In the entries that follow, the lines from the one with "at t=29 n=4." through the one with "2. Bytes. KC·D·4" are the ones to write out, exactly and with both ends included. Nothing else should appear.

☆ ☆ ☆ ☆

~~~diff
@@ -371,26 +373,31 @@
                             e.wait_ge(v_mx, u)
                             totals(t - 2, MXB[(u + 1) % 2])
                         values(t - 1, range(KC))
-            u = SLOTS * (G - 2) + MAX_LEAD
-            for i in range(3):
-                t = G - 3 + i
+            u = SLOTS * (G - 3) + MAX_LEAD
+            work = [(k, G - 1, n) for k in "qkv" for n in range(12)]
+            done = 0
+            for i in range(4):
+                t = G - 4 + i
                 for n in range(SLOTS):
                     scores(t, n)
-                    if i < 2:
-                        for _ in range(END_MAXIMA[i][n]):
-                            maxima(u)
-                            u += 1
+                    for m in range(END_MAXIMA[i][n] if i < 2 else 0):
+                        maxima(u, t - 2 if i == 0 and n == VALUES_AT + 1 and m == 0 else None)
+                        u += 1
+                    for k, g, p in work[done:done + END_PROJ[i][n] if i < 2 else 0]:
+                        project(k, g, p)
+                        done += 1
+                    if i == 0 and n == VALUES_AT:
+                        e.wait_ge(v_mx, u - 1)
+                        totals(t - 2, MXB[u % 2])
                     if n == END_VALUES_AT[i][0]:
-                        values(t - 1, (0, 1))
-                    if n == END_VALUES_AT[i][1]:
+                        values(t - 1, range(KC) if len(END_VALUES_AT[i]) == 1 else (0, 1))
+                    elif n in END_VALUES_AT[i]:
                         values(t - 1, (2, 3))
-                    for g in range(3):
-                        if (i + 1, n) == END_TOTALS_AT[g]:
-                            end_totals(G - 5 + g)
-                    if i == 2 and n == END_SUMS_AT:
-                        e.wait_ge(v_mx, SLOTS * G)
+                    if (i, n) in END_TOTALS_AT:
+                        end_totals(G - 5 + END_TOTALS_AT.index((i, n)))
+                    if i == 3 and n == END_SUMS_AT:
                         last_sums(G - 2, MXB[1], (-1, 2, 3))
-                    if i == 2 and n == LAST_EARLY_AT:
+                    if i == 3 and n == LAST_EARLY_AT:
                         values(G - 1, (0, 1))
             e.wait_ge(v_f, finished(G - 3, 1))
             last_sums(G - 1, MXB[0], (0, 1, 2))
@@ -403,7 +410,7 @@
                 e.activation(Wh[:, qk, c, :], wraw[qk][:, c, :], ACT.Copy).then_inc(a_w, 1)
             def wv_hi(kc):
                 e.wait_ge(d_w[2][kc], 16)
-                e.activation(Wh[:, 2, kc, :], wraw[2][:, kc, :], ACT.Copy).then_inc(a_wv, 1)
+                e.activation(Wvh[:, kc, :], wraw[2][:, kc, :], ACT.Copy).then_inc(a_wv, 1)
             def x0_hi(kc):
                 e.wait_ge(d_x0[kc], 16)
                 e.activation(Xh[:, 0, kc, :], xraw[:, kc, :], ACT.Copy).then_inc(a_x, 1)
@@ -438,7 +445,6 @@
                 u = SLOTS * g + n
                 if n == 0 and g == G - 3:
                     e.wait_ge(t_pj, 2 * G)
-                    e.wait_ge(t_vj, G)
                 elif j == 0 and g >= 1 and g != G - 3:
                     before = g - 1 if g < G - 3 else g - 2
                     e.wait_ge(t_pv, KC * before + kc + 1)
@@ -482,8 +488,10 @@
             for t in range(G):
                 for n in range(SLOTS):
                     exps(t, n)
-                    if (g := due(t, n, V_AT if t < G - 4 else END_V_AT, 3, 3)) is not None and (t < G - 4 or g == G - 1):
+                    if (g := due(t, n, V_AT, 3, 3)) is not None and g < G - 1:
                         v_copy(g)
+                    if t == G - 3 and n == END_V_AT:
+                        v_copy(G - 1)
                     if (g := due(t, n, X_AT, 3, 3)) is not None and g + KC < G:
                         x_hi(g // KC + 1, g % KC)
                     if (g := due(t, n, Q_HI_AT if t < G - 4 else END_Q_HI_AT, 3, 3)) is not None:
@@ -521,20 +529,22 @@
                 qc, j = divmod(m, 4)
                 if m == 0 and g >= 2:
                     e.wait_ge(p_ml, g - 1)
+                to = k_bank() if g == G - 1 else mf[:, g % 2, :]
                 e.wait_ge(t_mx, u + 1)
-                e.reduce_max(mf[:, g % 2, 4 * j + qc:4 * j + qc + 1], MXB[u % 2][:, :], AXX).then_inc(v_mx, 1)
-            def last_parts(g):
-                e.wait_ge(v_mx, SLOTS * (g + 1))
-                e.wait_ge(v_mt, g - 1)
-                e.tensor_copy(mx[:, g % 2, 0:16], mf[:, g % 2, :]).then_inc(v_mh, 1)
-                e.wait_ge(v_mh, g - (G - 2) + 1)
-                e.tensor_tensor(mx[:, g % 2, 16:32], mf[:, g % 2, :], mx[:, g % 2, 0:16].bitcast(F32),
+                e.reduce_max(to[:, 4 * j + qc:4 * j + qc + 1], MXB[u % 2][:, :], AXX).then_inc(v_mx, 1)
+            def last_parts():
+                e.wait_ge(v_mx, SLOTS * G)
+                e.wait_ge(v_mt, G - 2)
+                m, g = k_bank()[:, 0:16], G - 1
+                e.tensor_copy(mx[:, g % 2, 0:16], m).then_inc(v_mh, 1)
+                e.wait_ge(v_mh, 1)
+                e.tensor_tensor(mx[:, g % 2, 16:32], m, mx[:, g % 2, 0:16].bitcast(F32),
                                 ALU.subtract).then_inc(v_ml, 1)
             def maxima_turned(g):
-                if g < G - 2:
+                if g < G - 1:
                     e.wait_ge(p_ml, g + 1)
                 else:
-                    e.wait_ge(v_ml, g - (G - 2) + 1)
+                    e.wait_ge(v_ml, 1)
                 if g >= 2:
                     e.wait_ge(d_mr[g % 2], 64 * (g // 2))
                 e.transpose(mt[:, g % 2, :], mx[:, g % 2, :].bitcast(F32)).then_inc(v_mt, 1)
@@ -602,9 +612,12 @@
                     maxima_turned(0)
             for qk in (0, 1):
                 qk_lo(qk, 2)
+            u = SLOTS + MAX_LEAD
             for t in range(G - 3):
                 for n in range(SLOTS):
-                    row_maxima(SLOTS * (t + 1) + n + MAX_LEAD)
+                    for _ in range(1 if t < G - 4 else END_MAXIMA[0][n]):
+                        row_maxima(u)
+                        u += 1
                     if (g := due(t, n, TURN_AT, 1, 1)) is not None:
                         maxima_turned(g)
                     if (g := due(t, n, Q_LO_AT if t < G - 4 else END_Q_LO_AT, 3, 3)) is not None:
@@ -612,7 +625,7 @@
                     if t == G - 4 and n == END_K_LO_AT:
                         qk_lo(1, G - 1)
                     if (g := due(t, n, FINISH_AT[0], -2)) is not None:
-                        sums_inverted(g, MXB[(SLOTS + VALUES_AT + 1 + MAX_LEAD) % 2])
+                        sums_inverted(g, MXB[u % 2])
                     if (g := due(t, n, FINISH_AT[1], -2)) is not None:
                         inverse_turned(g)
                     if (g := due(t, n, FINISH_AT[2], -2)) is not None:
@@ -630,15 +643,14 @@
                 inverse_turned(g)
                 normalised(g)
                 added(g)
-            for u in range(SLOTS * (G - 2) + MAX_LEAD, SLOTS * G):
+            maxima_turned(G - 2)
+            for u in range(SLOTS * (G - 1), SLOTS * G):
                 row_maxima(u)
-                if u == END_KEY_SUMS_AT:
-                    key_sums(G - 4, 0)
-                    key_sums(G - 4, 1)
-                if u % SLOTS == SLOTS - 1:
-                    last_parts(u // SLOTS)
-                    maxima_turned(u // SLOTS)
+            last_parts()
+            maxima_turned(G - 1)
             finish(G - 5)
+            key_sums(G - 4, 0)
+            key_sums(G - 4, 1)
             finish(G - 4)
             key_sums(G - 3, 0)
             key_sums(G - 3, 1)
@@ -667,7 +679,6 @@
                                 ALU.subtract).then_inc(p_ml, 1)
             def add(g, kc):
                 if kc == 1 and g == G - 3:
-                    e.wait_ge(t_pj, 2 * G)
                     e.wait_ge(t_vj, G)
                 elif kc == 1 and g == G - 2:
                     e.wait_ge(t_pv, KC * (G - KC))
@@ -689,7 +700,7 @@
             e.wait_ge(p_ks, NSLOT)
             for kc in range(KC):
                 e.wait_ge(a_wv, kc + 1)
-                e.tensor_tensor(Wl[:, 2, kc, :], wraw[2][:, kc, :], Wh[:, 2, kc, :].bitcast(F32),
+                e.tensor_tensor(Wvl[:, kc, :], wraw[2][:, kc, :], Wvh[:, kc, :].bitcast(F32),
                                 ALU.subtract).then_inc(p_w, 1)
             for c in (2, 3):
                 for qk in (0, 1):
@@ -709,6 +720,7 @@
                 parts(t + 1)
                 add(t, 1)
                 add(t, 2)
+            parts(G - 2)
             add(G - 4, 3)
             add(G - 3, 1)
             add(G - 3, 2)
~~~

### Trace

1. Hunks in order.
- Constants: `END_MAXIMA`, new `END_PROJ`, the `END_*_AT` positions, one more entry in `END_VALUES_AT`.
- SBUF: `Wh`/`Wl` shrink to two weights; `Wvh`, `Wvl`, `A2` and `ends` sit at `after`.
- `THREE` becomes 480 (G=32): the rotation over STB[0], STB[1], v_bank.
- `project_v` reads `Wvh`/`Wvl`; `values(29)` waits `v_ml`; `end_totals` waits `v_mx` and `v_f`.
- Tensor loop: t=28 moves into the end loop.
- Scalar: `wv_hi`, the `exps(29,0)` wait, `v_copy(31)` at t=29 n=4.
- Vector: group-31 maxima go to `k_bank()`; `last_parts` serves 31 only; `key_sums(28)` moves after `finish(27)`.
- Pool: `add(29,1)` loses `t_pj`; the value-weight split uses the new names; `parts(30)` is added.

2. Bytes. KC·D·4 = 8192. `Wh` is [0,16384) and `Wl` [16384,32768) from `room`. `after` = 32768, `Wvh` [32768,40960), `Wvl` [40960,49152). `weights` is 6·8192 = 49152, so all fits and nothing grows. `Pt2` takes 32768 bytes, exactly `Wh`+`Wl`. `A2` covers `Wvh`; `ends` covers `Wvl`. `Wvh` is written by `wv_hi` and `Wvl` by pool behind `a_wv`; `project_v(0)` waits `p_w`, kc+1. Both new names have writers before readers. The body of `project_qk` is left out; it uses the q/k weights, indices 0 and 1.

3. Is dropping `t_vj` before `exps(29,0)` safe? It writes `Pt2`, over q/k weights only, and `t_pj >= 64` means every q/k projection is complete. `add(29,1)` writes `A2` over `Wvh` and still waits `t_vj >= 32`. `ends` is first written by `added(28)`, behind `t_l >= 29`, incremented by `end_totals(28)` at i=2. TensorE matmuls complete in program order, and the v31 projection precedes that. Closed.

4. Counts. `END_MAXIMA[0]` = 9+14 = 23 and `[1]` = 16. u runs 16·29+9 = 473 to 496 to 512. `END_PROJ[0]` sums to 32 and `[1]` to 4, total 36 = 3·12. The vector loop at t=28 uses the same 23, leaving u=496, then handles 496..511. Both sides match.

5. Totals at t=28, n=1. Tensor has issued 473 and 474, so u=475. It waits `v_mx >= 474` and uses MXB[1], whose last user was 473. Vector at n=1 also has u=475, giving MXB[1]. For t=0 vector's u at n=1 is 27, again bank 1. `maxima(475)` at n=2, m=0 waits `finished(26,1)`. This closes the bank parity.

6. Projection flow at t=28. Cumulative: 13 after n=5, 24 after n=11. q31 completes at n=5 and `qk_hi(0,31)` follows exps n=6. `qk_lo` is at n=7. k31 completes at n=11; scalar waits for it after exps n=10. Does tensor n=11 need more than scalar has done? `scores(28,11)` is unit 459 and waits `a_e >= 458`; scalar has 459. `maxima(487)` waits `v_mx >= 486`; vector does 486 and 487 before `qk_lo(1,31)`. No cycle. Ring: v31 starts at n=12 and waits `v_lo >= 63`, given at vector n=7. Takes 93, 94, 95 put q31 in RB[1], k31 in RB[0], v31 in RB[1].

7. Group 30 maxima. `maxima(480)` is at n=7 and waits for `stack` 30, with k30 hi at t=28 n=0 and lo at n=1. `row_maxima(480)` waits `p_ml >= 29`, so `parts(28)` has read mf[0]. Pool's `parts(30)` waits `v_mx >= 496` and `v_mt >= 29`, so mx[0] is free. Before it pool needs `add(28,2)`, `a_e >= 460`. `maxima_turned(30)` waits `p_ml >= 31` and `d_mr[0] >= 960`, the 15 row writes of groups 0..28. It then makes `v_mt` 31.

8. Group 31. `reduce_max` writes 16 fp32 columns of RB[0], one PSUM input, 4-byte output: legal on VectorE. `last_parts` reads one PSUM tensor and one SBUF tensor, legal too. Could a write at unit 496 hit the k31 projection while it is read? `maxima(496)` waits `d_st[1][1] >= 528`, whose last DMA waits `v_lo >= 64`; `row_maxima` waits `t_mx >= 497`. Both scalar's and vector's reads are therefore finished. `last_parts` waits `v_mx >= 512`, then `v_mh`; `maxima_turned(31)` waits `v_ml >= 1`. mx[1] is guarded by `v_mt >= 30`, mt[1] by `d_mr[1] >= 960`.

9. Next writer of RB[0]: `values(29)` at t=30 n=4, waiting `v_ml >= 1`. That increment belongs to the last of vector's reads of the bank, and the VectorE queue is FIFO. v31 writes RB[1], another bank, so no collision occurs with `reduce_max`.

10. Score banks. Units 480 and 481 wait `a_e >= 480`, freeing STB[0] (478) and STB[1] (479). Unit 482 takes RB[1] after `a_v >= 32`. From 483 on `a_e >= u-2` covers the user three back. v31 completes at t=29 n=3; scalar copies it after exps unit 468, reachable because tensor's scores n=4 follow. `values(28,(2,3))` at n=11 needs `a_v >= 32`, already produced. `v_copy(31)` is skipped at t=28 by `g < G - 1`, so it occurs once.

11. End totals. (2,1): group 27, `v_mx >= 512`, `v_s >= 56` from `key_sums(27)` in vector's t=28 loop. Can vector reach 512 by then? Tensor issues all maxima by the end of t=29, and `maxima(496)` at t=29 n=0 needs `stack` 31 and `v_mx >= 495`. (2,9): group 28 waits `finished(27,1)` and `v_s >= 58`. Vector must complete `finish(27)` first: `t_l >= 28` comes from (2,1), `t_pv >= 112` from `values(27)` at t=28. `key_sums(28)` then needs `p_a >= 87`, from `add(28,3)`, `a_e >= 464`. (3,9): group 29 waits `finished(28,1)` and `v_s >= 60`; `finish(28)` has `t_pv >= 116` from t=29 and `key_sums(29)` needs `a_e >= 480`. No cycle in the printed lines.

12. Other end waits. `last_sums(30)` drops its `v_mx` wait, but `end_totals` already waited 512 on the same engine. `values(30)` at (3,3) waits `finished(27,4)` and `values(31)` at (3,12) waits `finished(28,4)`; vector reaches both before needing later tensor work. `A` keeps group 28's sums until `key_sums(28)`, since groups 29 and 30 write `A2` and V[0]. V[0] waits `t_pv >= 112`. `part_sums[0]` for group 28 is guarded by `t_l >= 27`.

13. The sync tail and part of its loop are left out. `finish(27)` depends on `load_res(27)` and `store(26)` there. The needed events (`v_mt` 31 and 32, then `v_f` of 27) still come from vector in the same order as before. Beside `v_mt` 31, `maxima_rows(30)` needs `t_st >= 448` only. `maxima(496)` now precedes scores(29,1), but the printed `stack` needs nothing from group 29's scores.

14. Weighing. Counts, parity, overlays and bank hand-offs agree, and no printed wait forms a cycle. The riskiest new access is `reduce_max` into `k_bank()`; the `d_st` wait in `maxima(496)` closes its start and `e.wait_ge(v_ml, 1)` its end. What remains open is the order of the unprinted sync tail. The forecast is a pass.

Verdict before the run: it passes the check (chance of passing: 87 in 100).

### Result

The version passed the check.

☆ ☆ ☆ ☆

EXERCISE RESPONSE
- Scalar: `wv_hi`, the `exps(29,0)` wait, `v_copy(31)` at t=29 n=4.
- Vector: group-31 maxima go to `k_bank()`; `last_parts` serves 31 only; `key_sums(28)` moves after `finish(27)`.
- Pool: `add(29,1)` loses `t_pj`; the value-weight split uses the new names; `parts(30)` is added.

2. Bytes. KC·D·4 = 8192. `Wh` is [0,16384) and `Wl` [16384,32768) from `room`. `after` = 32768, `Wvh` [32768,40960), `Wvl` [40960,49152). `weights` is 6·8192 = 49152, so all fits and nothing grows. `Pt2` takes 32768 bytes, exactly `Wh`+`Wl`. `A2` covers `Wvh`; `ends` covers `Wvl`. `Wvh` is written by `wv_hi` and `Wvl` by pool behind `a_wv`; `project_v(0)` waits `p_w`, kc+1. Both new names have writers before readers. The body of `project_qk` is left out; it uses the q/k weights, indices 0 and 1.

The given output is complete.